Парацельс прервался и посмотрел на священника. Со святым отцом явно что-то было не в порядке. Лицо его посинело, язык вывалился, из груди вырывались судорожные хрипы. Хватая руками воздух, священник сполз на пол.
– Ну вот, – так же благодушно продолжил Парацельс. – Я же сказал, что вы читали мои работы невнимательно. А я ведь там совершенно ясно написал: «Все яд и все лекарство, разница лишь в дозе». Профессор положил книгу на стол и поставил обратно на полку реторту с Эликсиром Жизни. Затем в поэтическом расположении духа сел спиной к священнику за письменный стол и дописал в рукопись свои знаменитые строчки:
Все дело – в дозе, лишь один пример:
Все, что мы пьем или едим сверх меры, —
Все это ядом может обернуться…
Когда Парацельс обернулся, священник уже даже не хрипел. Он лежал на полу, изо рта у него шла пена, и лишь судорожно трясущиеся пальцы руки свидетельствовали о том, что он пока еще жив. Надо было торопиться, пока этот жалкий шантажист не умер окончательно. Парацельс прекрасно знал, что из мертвых кровь течет только в древних христианских сказаниях о загадочном сотнике Лонгине.

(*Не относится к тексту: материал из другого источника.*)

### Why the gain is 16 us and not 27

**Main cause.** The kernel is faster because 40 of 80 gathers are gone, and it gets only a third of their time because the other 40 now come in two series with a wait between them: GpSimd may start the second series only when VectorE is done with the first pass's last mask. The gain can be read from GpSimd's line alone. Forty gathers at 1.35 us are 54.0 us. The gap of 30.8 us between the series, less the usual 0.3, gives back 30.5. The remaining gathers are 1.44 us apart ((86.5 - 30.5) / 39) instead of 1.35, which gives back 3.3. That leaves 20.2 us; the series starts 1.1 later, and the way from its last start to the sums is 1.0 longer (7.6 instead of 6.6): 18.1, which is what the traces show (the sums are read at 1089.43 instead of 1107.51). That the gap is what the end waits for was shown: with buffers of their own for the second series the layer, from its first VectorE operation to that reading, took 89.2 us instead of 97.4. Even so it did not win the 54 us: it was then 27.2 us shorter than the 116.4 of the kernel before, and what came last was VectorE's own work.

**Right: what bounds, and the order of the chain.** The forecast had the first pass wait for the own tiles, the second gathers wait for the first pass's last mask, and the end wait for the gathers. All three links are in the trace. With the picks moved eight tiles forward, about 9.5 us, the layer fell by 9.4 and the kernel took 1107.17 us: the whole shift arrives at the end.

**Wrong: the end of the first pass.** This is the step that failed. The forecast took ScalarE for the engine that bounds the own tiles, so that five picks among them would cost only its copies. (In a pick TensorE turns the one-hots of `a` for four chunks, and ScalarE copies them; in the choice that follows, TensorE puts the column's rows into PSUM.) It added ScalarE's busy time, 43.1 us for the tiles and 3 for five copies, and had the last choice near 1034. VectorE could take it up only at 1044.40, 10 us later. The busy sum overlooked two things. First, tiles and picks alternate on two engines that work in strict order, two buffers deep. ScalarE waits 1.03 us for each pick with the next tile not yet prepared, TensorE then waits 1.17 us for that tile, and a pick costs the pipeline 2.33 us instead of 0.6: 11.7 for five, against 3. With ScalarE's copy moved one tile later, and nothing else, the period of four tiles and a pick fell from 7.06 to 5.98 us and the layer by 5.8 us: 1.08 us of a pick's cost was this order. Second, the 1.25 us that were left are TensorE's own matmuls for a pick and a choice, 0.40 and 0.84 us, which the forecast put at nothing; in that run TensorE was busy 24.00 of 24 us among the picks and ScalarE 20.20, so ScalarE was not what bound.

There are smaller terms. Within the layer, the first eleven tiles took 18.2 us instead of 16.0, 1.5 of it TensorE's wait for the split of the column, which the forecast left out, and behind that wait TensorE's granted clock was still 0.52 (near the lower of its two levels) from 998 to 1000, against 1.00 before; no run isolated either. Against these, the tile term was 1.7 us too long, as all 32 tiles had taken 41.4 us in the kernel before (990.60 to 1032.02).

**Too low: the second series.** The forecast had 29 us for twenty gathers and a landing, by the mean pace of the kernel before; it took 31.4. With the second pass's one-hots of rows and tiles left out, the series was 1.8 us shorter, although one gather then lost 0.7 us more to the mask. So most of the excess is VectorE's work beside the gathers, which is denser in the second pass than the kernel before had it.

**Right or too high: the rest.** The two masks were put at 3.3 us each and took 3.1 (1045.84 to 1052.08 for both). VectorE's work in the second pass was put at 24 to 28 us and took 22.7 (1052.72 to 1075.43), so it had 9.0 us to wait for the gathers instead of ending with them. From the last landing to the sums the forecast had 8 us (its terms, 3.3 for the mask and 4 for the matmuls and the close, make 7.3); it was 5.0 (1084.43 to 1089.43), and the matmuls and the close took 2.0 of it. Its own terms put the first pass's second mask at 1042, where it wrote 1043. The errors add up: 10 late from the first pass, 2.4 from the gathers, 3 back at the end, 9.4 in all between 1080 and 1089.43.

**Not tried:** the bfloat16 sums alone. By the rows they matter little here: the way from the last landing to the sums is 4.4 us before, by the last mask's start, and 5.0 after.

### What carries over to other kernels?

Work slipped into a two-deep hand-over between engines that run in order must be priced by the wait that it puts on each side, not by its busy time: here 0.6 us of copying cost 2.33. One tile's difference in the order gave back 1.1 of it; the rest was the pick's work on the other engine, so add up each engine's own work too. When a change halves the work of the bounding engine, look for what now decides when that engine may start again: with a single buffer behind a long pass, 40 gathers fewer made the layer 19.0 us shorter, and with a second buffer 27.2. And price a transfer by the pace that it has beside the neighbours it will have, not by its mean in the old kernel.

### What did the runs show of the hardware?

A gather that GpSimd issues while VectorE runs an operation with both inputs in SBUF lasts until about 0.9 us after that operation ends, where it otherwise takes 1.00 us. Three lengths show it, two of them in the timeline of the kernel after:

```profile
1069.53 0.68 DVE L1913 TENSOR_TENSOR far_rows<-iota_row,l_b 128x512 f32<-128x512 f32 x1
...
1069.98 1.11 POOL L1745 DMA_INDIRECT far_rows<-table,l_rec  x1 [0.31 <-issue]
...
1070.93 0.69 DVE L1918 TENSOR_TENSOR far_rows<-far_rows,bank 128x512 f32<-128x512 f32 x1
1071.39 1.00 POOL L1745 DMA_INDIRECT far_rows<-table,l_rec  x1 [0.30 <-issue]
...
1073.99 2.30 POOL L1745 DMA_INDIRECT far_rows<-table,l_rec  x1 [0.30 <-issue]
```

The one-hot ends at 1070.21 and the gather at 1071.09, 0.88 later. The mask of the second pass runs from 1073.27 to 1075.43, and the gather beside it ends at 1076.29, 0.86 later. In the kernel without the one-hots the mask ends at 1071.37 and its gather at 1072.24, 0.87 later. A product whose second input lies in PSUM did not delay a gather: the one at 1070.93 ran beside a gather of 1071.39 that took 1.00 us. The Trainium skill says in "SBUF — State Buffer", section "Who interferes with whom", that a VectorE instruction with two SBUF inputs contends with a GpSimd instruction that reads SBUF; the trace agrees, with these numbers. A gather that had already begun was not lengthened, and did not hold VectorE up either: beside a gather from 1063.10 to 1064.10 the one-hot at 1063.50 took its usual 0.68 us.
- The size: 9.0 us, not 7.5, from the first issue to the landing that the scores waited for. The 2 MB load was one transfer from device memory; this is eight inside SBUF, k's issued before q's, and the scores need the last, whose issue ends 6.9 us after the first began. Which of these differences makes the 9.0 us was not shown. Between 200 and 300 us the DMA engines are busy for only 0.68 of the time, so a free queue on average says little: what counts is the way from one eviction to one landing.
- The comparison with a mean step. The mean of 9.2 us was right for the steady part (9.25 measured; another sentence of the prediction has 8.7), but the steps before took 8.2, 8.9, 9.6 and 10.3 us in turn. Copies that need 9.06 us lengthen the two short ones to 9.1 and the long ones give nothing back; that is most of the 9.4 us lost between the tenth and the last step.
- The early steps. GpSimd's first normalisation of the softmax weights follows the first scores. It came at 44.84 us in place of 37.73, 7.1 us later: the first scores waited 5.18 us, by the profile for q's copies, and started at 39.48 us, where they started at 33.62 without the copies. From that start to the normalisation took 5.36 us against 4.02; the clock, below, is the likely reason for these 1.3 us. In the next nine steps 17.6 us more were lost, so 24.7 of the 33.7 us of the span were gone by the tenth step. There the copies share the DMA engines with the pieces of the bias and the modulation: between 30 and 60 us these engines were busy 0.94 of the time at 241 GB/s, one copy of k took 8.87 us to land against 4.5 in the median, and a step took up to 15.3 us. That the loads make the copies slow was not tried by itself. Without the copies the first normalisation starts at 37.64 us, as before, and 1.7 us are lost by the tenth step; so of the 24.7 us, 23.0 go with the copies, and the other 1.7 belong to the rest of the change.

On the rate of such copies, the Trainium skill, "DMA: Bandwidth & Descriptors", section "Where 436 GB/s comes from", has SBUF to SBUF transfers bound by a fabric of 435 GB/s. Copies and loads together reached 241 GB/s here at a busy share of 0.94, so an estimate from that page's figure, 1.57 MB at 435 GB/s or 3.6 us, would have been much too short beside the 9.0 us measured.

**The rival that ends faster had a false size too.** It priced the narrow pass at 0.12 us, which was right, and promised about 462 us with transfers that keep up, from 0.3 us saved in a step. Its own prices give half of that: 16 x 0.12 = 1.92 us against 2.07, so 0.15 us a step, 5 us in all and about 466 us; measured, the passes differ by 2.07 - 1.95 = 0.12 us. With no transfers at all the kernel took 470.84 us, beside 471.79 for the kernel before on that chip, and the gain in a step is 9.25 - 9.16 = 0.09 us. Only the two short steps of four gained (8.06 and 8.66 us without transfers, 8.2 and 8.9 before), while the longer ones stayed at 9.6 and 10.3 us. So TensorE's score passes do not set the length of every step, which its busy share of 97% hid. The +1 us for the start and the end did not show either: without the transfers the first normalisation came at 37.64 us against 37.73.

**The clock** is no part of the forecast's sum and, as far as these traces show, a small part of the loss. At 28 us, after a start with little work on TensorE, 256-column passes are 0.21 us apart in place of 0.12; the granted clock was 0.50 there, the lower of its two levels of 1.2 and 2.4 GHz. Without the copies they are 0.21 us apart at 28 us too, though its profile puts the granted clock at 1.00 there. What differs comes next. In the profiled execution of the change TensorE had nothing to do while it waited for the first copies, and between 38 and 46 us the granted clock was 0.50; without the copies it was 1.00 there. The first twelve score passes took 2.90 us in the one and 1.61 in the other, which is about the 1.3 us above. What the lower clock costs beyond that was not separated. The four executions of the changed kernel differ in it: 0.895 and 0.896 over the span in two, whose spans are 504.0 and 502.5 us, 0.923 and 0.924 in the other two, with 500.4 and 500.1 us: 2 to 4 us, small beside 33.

Профессор ловко надрезал скальпелем священнику вены и успел наполнить кровью две чаши; потом кровь идти перестала – сердце незадачливого охотника за вечной жизнью остановилось.
Затем профессор поставил чаши на стол и обложил их магнитами, чтобы усилить жизненную силу крови – как раз пора было подкормить Гомункулуса, которого Парацельс уже пятый месяц выращивал в конском навозе на своем огороде.